CVC calls CBI to investigate fake LTC claims and the rackets behind
Kolkata Police stumbled upon racket in March when they detained a flyer carrying more than 600 blank Air India Boarding Passes.
Air
India's vigilance division began probe and found that govt employees
were forging boarding passes and tickets and inflating fares.
In
March, Rajya Sabha secretariat asked AI to look into seven tickets. All
found to be fake mentioned non-existent business class for Port Blair.
Each ticket priced at Rs.1.35 Lakh
Over 400 employees of Ordnance
Factory Board allegedly flew to North East between 2006 and 2008. One
forged ticket at Rs.2.11 lakh. Not clear how many actually travelled.
On Aug 16, Central Vigilance Commission asks CBI to probe raket.
News by Times of India:NEW
DELHI: The CBI has been called in by the Central Vigilance Commission
(CVC) to investigate a widespread racket in claims of leave travel
concession (LTC) involving central government and public sector
employees as well as travel agents.
The CBI, which was asked on
August 16 by CVC to carry out a criminal investigation, is likely to
question dozens of such employees. Large sums are said to have been
siphoned out of the government by producing fake Air India tickets and
boarding passes (the only airline that government and PSU employees are
allowed to use for LTC).
A sizeable number are of the rank of
under secretary and above. Most of them claimed to have travelled with
their family to the extremities of the country — the northeast, Kerala
and the Andamans. The racket, said sources, has been one of the worst
kept secrets although there was no actionable evidence against it.
The
Kolkata Police was the first to stumble upon the LTC racket in March
this year when it detained a passenger at Kolkota airport with more than
600 blank boarding passes of Air India. He was to board a SpiceJet
aircraft to Port Blair. On being interrogated, he claimed that he was to
deliver it to someone in the Andamans. The surmise is that this someone
in the Andamans was to fill up fictitious details of flights there on
the blank boarding passes. An investigation by the police is underway,
sources said.
Air India's vigilance division began an
investigation after the airline was asked about the fake boarding
passes. Initial inquiries by the airline confirmed that it was a fairly
widespread practice among government employees to manipulate LTC by
submitting forged boarding pass and tickets, and hugely inflating fares.
In
March, the Rajya Sabha secretariat asked Air India for verification of
seven tickets issued by a travel agency to secretariat employees on the
Delhi-Kolkota-Port Blair sector. Air India reported back that the
tickets and boarding passes were fabricated. "No such journey has been
undertaken by the seven people," Air India said.
The fictitious
tickets submitted to the RS secretariat turned out to be a crude job —
they included a business class ticket, even though Air India has no
business class seats to Port Blair. Some of the boarding passes had the
same number, even same seat numbers. And each ticket was for Rs 1.35
lakh, although the fare on that particular day was nowhere near that
amount.
Air India also carried out an internal investigation into
another complaint, this one from the Ordnance Factory Board. From the
Board's Jabalpur plant over 400 employees and their families ostensibly
travelled to the northeast to avail LTC between 2006 and 2008. Under a
special order of the government to promote tourism in northeast, even
the lowest ranked government employees and their families can fly to
northeast sector and claim airfare under LTC.
A ticket submitted
by a Jabalpur employee was found to have been valued at an incredible Rs
2.11 lakh; it's hardly surprising that it turned out to be a forgery.

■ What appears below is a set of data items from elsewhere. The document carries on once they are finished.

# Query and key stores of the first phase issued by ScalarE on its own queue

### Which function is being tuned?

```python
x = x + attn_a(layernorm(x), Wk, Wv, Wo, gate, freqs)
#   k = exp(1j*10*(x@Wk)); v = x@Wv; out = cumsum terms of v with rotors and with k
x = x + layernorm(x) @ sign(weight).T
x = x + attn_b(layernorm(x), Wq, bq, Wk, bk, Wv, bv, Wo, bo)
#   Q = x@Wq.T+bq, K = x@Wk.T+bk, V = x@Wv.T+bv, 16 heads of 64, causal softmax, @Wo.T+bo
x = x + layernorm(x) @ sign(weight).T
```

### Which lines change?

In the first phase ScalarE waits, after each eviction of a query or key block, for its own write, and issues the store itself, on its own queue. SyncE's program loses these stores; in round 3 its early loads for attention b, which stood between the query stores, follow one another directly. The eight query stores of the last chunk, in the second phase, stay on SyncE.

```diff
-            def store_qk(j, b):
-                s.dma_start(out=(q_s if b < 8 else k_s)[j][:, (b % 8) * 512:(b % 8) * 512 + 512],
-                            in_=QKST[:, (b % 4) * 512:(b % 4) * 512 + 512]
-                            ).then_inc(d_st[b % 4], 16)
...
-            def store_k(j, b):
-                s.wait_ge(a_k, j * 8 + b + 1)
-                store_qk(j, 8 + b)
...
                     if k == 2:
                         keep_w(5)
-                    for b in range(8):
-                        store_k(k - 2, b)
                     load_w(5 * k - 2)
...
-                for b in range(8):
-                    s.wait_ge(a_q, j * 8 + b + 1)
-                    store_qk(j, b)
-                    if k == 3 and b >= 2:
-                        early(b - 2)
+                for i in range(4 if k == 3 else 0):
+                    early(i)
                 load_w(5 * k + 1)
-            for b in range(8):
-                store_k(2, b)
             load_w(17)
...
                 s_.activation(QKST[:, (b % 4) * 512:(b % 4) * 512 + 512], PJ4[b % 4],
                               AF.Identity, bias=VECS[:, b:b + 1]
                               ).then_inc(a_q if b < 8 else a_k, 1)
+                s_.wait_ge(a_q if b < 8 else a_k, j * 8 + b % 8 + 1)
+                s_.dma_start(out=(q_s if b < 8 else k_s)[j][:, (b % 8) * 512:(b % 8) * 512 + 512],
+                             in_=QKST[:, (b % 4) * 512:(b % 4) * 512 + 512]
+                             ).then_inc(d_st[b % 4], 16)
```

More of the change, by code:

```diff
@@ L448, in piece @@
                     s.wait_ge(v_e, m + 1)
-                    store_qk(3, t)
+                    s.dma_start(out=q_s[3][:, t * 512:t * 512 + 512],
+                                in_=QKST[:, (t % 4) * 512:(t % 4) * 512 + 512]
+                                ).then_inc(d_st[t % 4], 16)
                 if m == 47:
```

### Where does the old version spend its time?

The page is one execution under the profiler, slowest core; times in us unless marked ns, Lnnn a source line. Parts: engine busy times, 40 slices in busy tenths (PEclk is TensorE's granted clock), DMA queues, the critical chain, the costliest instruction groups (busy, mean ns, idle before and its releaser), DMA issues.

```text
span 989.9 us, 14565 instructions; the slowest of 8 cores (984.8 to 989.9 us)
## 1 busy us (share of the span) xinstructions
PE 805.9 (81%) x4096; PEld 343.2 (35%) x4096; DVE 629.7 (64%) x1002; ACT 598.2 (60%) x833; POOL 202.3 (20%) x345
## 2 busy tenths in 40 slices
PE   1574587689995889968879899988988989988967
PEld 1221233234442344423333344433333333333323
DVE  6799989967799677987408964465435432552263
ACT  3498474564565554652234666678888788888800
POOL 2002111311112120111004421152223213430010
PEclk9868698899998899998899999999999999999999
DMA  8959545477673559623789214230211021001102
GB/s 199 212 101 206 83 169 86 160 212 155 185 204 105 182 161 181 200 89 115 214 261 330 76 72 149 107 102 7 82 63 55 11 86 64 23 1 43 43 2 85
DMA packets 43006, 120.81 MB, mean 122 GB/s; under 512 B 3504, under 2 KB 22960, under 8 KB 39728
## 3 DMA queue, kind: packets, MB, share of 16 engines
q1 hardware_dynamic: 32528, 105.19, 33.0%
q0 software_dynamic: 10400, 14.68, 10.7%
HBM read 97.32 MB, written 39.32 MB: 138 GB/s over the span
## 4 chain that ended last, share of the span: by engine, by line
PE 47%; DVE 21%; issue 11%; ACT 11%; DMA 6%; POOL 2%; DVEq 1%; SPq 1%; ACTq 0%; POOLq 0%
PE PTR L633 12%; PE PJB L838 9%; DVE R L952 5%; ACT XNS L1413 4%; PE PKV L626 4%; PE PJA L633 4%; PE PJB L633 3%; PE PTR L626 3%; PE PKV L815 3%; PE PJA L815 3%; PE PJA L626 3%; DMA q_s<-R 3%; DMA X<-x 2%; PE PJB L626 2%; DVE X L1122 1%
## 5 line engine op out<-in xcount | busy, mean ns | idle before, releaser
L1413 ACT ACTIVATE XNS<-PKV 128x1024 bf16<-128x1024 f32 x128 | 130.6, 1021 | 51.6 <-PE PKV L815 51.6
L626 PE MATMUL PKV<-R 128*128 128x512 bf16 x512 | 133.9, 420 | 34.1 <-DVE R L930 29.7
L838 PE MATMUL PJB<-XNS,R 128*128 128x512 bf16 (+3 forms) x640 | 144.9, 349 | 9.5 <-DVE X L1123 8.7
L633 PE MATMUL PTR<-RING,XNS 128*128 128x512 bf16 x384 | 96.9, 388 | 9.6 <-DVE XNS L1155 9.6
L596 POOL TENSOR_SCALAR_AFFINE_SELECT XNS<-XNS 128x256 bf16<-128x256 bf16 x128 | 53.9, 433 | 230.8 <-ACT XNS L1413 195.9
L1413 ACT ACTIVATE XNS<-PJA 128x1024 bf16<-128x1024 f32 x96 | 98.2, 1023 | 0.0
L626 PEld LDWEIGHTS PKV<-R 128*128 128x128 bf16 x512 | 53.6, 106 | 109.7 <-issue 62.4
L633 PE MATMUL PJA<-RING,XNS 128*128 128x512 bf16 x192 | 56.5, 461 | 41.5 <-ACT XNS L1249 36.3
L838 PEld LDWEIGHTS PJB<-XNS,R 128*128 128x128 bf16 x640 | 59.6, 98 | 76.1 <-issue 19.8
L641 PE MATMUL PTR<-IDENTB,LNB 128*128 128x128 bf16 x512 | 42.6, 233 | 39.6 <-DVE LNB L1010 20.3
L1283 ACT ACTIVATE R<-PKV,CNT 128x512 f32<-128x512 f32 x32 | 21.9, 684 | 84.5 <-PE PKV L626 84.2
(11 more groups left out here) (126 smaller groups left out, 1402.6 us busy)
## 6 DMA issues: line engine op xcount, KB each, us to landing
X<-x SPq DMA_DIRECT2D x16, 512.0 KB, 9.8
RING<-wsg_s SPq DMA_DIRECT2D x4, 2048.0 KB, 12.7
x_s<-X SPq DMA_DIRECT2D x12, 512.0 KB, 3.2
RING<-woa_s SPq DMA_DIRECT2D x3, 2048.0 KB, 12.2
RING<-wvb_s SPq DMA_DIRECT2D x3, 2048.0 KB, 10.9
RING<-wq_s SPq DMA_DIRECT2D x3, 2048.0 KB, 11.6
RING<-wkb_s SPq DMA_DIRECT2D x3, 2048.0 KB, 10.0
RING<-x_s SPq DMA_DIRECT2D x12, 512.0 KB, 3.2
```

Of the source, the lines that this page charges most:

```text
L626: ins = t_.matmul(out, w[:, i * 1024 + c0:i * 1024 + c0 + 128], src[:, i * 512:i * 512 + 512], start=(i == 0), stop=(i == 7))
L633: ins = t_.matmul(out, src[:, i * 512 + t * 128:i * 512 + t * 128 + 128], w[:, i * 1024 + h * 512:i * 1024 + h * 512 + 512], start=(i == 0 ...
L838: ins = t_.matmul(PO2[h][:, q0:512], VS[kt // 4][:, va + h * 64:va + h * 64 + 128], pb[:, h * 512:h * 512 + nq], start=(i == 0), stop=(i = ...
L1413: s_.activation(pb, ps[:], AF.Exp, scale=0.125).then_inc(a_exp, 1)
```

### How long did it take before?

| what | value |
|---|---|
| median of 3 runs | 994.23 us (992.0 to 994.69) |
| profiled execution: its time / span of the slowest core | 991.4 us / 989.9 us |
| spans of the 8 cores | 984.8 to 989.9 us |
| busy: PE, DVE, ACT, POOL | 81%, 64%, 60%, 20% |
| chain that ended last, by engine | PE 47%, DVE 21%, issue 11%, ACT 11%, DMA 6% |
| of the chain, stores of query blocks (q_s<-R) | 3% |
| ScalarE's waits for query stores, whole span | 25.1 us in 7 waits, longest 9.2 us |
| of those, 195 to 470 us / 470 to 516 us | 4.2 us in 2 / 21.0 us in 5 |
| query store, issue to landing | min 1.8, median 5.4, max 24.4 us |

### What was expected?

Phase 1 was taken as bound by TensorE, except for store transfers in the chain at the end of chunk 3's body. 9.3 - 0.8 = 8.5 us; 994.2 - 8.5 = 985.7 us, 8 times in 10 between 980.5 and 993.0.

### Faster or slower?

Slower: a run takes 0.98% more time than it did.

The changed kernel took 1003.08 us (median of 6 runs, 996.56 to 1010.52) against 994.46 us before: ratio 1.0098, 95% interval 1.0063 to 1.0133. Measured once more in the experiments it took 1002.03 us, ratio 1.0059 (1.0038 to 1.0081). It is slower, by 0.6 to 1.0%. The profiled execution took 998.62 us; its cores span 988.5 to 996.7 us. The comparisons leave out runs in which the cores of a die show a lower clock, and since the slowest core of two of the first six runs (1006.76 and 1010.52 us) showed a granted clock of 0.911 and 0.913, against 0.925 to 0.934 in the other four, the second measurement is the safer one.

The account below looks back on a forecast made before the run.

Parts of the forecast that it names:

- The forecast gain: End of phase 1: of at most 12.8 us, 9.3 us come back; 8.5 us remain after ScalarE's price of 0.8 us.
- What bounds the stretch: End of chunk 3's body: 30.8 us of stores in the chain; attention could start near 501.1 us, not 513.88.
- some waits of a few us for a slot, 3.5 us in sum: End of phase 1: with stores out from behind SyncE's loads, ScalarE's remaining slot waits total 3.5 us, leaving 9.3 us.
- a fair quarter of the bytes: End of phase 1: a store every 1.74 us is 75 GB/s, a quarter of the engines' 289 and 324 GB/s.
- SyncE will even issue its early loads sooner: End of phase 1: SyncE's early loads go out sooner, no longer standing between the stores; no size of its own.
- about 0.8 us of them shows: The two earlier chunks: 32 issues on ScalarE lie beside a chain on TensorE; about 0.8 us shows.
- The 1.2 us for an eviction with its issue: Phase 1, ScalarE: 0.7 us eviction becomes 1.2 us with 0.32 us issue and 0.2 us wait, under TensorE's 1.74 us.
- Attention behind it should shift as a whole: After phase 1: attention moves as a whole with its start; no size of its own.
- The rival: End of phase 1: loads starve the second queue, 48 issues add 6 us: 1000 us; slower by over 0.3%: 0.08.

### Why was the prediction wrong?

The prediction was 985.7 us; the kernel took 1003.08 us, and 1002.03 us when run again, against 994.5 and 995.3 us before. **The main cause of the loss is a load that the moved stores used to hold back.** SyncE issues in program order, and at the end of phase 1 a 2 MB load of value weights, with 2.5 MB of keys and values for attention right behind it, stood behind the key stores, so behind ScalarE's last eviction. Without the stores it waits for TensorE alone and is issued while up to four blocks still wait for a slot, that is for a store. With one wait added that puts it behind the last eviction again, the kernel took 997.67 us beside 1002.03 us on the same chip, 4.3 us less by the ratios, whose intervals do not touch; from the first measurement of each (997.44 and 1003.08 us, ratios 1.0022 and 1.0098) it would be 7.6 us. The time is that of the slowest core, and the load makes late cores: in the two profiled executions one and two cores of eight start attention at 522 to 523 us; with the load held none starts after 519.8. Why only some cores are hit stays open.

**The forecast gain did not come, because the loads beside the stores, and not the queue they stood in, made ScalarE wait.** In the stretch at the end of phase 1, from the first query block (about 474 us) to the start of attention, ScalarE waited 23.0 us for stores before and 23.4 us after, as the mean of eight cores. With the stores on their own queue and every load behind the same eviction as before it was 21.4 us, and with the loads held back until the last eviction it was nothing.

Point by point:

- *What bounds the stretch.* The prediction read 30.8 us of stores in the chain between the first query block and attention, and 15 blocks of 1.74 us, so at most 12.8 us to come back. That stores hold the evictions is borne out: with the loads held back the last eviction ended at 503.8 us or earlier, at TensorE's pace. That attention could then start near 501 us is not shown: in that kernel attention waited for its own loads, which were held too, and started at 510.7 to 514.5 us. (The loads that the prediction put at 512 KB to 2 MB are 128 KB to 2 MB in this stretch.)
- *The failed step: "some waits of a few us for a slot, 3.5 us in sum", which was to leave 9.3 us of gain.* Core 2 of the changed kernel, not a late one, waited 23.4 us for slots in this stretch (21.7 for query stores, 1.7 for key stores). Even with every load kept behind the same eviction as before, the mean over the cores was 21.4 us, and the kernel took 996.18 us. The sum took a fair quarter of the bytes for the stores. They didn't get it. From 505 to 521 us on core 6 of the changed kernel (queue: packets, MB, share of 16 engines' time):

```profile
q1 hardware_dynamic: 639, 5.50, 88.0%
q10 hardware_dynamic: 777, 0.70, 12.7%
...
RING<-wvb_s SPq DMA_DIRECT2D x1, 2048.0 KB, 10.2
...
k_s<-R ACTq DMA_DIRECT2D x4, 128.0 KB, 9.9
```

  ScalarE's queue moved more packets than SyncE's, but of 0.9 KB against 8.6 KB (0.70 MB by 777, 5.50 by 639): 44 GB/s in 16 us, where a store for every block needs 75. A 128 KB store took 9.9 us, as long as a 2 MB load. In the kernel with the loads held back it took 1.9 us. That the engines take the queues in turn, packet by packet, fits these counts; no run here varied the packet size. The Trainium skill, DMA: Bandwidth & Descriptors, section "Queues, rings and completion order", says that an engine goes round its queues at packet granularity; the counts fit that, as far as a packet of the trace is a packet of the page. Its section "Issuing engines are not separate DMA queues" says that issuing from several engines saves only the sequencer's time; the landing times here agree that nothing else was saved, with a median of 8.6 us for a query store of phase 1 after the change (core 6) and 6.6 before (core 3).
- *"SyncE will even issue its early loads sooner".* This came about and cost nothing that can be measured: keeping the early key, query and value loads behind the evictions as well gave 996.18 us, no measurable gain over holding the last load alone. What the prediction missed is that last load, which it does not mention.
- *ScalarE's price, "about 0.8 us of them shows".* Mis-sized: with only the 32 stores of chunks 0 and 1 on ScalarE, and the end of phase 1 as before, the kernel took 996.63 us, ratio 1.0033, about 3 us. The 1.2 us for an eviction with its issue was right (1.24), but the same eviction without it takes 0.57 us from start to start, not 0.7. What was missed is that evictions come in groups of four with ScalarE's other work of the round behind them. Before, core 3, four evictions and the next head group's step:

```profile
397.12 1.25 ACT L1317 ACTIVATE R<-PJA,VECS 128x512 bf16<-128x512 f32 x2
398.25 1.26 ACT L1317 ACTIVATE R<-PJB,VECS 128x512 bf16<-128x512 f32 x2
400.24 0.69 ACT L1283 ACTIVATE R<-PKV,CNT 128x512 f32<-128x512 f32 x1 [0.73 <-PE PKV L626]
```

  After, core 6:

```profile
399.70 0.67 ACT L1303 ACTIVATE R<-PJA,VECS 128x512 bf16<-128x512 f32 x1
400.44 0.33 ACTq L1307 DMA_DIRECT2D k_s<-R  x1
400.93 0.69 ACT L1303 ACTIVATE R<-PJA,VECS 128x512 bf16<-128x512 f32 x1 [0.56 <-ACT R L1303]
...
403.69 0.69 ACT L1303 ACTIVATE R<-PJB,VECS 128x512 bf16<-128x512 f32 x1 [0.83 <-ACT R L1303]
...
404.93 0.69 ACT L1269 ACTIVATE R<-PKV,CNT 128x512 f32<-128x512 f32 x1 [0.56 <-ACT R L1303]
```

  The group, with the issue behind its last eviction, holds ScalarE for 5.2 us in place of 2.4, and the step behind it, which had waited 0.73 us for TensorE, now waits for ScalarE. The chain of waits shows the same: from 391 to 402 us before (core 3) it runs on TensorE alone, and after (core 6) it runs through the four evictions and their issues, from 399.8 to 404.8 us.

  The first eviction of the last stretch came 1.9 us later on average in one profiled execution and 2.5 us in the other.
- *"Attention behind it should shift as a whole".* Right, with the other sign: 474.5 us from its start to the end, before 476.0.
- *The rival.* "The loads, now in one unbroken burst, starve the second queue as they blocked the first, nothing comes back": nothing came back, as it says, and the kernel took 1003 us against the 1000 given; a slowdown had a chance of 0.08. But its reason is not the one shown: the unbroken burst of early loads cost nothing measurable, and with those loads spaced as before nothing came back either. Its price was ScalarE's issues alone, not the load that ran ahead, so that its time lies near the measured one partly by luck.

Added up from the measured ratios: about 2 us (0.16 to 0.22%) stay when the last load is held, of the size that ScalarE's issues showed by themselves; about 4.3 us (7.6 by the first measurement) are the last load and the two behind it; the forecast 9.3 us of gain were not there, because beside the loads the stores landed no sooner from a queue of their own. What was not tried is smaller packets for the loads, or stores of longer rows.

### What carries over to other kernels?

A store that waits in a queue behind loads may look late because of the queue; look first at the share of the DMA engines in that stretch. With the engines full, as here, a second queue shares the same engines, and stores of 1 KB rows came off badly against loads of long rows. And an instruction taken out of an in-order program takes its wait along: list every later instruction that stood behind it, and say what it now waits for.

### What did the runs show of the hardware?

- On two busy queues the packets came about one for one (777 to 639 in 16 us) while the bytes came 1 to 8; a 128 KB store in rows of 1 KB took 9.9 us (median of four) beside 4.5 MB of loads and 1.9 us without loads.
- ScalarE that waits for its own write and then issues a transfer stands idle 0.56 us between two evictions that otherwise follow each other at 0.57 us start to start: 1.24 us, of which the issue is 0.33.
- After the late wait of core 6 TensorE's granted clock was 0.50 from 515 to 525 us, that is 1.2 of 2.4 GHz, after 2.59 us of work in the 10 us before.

While the e-tickets were definitely forged, it is still not clear how on
many of these tickets people actually travelled.
It is suspected
that some of these tickets may have been bought by cash by travel
agents from Air India. And then they may have created forged e-tickets,
showing higher fares. Whatever may be the case, the CBI is expected to
investigate all the 400 families that travelled to northeast from
Jabalpur, sources said.
Sources also said the LTC racket appears
to be rampant across government departments, public sector units, and
public sector banks.
It also appears that many officials submit
forged boarding passes and e-tickets of travel between Delhi and
Thiruvananthapuram, while they are actually travelling to Colombo or
Singapore. In other words, on the basis of their
LTC claims, employees
are undertaking foreign trips, which this facility doesn't allow.